Notably, we observe a substantial performance disparity between larger and smaller models. For example, GPT-4-turbo achieves the highest accuracy at 72.2%, closely followed by Claude 3 Opus at 70.6%. Conversely, relatively smaller models such as Mistral 7b and GPT-3.5-turbo attain lower accuracy scores of 37.7% and 39.7%, respectively. The decent performance of larger models suggests that large models already have quite strong familiarity with the cultural knowledge encoded in our data, affirming our emphasis on developing strategies to construct more challenging datasets for assessing cultural awareness in LLMs. On the other hand, the notably lower performance of certain models underscores the need for a cultural awareness benchmark to comprehensively understand these discrepancies and shortcomings.

Hard questions in CULTURALBENCH-V0.1 require more extensive reasoning.

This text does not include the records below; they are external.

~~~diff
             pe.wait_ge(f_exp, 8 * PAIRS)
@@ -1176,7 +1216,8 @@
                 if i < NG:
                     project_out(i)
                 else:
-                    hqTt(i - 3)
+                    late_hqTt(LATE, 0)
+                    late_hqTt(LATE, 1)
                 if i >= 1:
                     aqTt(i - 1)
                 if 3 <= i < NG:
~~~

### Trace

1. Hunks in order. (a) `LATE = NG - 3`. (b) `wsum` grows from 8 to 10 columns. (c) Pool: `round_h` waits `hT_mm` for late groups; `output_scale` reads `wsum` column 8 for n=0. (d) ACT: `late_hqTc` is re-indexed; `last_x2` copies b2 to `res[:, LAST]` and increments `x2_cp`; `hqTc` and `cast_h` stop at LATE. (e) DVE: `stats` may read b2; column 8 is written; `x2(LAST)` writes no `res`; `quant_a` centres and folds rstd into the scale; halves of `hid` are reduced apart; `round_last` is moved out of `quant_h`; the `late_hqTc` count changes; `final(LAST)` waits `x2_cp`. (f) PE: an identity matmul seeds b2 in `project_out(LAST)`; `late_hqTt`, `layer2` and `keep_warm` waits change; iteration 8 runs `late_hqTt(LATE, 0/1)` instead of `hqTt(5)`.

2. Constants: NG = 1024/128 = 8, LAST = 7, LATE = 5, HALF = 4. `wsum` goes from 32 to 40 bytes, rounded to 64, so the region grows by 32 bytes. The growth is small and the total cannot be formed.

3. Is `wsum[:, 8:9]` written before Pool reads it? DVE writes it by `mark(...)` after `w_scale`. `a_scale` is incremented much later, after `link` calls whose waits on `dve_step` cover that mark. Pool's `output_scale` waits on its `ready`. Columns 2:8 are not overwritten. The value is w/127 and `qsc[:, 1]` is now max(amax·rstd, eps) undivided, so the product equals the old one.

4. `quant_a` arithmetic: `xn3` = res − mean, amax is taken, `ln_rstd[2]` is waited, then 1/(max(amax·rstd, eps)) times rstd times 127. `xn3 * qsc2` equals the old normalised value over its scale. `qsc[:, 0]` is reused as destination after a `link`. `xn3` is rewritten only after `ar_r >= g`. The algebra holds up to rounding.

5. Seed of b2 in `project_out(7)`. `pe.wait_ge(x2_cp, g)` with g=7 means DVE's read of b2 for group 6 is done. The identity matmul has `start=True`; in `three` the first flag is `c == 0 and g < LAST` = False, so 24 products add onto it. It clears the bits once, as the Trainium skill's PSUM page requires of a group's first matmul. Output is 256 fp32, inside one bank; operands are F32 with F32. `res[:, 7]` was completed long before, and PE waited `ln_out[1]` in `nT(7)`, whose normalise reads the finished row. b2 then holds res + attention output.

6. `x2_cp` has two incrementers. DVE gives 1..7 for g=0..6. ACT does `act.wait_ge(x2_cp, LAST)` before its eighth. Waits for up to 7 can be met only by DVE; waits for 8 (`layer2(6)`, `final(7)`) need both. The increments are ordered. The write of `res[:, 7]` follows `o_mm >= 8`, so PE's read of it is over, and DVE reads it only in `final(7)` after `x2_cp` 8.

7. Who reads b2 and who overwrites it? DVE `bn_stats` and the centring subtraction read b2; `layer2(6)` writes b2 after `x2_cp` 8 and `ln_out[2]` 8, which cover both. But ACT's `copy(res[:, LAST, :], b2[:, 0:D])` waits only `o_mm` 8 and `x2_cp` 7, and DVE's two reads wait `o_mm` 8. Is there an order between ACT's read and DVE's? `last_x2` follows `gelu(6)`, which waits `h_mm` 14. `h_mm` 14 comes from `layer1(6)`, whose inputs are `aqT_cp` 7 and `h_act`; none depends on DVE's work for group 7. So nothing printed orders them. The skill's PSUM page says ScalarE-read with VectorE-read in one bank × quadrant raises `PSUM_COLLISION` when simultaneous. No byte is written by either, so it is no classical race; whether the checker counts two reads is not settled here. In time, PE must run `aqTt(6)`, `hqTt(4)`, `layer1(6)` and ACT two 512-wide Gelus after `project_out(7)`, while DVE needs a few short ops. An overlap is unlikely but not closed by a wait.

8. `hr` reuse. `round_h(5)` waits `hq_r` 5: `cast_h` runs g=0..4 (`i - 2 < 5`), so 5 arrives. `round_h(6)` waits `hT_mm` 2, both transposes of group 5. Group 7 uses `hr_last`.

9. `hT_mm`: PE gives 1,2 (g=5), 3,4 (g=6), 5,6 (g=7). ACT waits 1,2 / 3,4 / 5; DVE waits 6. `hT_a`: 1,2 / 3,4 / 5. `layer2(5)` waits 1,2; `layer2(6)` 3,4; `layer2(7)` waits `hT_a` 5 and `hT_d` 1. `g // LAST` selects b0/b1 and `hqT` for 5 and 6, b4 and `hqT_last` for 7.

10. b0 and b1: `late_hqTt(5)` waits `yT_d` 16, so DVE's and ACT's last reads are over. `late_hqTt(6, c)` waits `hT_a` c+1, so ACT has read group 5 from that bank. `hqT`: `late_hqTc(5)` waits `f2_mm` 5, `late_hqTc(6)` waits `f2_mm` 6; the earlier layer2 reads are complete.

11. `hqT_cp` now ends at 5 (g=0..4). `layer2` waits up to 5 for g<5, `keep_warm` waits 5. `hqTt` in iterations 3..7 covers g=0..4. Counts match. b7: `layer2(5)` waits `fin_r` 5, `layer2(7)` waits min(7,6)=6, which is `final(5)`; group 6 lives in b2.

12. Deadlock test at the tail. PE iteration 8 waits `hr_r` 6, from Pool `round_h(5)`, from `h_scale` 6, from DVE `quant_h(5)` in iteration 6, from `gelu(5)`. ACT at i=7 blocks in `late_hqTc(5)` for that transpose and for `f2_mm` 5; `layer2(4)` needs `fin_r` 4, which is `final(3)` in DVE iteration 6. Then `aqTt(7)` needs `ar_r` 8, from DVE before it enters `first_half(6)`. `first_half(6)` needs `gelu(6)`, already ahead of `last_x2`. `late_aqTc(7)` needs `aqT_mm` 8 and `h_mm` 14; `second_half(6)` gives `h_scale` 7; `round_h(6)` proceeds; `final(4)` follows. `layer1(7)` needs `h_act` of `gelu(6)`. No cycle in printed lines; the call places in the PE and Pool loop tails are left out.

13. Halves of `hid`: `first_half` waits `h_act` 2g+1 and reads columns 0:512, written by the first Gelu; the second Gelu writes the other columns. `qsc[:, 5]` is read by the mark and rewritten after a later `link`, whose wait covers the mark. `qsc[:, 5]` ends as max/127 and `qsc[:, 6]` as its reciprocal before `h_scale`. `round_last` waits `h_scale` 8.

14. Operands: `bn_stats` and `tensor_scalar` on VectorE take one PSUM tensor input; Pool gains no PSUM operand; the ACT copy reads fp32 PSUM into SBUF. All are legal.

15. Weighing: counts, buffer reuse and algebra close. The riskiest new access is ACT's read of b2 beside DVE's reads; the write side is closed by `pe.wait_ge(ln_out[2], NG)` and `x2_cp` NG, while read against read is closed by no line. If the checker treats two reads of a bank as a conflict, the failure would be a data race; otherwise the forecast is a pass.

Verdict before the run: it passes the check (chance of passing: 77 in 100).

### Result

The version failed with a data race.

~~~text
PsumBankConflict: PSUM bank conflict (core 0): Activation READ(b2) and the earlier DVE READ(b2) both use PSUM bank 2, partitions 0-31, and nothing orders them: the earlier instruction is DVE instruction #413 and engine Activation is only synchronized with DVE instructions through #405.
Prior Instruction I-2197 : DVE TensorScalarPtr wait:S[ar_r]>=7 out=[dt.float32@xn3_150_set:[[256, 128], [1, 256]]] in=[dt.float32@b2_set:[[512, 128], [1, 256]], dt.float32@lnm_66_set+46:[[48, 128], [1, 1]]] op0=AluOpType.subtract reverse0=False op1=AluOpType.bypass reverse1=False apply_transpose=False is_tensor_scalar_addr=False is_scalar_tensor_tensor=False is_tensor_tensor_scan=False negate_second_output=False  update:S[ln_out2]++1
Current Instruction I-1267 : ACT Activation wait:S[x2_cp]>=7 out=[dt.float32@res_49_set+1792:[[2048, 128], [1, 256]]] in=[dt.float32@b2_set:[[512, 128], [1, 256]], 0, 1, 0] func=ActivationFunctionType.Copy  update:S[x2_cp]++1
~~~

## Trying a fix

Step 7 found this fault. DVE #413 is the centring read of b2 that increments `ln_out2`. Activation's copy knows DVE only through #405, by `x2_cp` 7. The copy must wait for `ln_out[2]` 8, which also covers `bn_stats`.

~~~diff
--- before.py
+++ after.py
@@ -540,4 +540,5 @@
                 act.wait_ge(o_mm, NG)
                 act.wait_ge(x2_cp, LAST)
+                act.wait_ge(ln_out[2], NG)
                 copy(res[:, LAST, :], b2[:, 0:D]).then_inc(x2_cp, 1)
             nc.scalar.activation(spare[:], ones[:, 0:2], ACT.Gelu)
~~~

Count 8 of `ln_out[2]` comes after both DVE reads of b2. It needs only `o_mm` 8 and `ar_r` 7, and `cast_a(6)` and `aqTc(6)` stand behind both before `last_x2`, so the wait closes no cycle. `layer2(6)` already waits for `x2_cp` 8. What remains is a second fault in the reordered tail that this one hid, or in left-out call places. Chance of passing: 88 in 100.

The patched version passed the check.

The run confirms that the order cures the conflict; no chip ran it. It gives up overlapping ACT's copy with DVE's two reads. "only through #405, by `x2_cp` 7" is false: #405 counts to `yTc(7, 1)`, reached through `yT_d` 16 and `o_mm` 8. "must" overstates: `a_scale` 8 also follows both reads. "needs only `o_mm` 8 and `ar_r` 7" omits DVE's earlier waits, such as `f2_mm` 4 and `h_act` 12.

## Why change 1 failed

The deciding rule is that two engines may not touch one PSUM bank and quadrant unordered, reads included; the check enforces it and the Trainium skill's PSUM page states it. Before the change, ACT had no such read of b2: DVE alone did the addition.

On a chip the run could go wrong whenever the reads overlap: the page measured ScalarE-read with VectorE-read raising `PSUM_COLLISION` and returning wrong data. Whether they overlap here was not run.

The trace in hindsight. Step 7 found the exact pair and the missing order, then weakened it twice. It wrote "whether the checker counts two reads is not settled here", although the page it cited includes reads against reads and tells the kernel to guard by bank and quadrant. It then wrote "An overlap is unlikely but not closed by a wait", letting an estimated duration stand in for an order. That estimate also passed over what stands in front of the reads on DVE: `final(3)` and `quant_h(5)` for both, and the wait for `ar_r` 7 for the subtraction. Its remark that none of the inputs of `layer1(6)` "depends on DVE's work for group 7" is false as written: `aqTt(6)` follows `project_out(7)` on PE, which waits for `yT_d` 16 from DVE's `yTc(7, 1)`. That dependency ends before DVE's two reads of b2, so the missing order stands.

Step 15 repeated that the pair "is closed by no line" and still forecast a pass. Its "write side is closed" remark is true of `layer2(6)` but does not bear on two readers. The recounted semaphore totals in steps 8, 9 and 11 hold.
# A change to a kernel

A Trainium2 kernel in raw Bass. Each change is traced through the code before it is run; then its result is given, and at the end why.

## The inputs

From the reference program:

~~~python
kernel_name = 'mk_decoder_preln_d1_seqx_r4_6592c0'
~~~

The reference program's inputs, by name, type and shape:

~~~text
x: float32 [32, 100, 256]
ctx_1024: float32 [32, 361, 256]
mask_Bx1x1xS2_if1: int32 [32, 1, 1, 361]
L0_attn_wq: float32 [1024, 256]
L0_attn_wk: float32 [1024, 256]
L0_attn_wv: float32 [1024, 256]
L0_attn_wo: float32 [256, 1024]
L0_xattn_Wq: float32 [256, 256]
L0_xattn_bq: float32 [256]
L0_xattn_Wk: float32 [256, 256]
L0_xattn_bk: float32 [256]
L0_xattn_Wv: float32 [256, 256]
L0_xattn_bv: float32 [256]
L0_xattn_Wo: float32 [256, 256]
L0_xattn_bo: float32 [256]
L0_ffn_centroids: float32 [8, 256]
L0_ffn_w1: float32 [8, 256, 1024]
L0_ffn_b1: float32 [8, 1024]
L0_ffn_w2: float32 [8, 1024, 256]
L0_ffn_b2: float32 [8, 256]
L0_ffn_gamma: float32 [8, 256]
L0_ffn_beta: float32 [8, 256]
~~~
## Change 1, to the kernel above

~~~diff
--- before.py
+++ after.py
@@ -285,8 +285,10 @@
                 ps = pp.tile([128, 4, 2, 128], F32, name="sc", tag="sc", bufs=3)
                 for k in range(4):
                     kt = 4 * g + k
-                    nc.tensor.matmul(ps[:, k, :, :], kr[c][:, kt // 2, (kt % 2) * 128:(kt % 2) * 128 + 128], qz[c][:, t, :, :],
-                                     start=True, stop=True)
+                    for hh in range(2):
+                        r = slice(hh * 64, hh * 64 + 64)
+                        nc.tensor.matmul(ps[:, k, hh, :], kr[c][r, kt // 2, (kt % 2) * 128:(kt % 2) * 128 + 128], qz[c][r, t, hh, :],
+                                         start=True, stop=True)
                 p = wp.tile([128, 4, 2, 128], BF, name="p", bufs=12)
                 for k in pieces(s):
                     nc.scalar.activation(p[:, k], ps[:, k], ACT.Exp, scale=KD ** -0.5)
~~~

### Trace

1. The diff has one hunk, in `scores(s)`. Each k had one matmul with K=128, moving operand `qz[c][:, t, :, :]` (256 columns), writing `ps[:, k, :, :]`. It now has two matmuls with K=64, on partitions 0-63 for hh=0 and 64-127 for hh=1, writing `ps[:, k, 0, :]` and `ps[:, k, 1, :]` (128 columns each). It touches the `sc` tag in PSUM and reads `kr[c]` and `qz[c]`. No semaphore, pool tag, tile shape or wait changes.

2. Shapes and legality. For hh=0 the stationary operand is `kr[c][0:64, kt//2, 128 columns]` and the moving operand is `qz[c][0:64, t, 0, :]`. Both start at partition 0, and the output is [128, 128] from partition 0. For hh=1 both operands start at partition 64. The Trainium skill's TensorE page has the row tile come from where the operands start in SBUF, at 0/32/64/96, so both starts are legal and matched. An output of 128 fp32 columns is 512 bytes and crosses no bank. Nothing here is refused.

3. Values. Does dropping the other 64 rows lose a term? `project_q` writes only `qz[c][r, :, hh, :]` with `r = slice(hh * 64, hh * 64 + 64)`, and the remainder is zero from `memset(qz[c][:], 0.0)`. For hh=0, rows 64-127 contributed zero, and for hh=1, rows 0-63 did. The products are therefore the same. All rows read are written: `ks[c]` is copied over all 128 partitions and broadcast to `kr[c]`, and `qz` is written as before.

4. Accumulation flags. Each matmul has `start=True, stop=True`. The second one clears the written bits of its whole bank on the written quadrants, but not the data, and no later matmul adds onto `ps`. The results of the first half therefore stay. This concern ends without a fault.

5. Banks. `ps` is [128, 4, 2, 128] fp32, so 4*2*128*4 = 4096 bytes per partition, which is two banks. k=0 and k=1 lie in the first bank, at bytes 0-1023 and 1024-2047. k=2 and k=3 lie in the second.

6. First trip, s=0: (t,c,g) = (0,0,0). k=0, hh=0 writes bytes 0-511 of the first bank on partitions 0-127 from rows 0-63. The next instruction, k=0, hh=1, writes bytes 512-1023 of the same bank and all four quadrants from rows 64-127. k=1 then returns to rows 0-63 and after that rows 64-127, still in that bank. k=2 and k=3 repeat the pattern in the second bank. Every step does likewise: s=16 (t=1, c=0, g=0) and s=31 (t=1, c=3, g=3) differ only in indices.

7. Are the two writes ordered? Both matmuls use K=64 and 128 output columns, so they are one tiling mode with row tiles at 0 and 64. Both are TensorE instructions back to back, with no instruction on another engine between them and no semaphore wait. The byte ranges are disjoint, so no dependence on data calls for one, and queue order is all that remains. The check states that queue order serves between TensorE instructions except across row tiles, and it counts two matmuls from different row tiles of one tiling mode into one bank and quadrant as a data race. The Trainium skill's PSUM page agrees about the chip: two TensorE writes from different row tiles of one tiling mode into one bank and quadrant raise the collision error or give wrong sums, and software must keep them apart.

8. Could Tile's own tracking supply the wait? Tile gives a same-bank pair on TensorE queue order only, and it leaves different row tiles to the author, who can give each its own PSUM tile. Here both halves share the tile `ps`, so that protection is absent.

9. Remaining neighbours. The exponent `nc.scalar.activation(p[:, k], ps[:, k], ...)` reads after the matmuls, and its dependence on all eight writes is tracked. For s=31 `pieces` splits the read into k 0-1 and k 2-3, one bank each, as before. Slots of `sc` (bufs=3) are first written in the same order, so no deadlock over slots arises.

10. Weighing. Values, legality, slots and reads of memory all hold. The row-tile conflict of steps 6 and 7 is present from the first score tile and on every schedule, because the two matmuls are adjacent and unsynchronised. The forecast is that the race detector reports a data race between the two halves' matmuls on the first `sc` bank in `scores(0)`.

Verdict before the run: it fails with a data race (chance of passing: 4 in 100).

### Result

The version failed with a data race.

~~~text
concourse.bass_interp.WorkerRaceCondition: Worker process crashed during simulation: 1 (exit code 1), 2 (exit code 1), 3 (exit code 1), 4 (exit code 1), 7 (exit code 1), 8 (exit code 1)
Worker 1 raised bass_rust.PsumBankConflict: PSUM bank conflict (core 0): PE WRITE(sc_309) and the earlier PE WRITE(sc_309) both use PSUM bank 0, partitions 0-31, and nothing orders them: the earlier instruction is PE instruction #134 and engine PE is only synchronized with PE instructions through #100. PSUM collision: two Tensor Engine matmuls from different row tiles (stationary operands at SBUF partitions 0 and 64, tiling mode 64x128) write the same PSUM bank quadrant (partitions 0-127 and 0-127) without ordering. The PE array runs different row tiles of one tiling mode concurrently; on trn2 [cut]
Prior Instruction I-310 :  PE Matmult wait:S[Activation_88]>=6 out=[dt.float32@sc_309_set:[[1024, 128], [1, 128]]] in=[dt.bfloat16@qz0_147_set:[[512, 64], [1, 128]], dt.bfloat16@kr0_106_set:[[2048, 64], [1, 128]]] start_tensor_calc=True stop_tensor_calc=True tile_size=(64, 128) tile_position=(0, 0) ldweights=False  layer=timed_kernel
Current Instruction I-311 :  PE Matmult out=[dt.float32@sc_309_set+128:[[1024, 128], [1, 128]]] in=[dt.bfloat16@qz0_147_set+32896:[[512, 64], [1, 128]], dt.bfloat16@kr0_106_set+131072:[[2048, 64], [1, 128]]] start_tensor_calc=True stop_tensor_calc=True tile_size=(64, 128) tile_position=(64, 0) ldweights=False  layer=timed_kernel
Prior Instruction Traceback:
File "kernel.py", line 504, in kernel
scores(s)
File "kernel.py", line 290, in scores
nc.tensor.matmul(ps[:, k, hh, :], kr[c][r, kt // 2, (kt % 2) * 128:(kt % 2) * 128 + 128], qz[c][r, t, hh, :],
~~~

We further conducted a qualitative analysis of questions that the models found extremely challenging. We categorized our dataset into 3 difficulty levels based on the number of models that provided correct answers: Easy (7–9 models, 68 samples), Medium (3–6 models, 103 samples), and Hard (0–2 models, 81 samples). We then analyzed the Hard questions, focusing specifically on those that only GPT-4 could answer correctly. Examples of such questions are provided in Table 1 (Example 1–3) and Appendix A.4.4.

Our analysis reveals that Hard questions often demand more extensive reasoning from the models due to the complexity of the question structure and the presence of subtly incorrect options.

For instance in Table 1 (Example 1), “What is defined as vegetarian in India?” with the correct answer being “D. All of the above.” This requires models to simultaneously consider and assess all options, adding complexity to the reasoning process compared to a binary judgment for each option.

Another example is the question in Table 1 (Example 2), “What are some unspoken etiquettes during company dinners in Korea?” where only GPT-4 identified the correct response, “Look away from elders while drinking alcohol.” Other models were misled by selecting “holding the glass with both hands when a younger person is pouring alcohol for you”, which is incorrect as it applies to the “older” person, not the “younger.” These subtly incorrect options require models to possess strong reasoning abilities to discern between similar scenarios.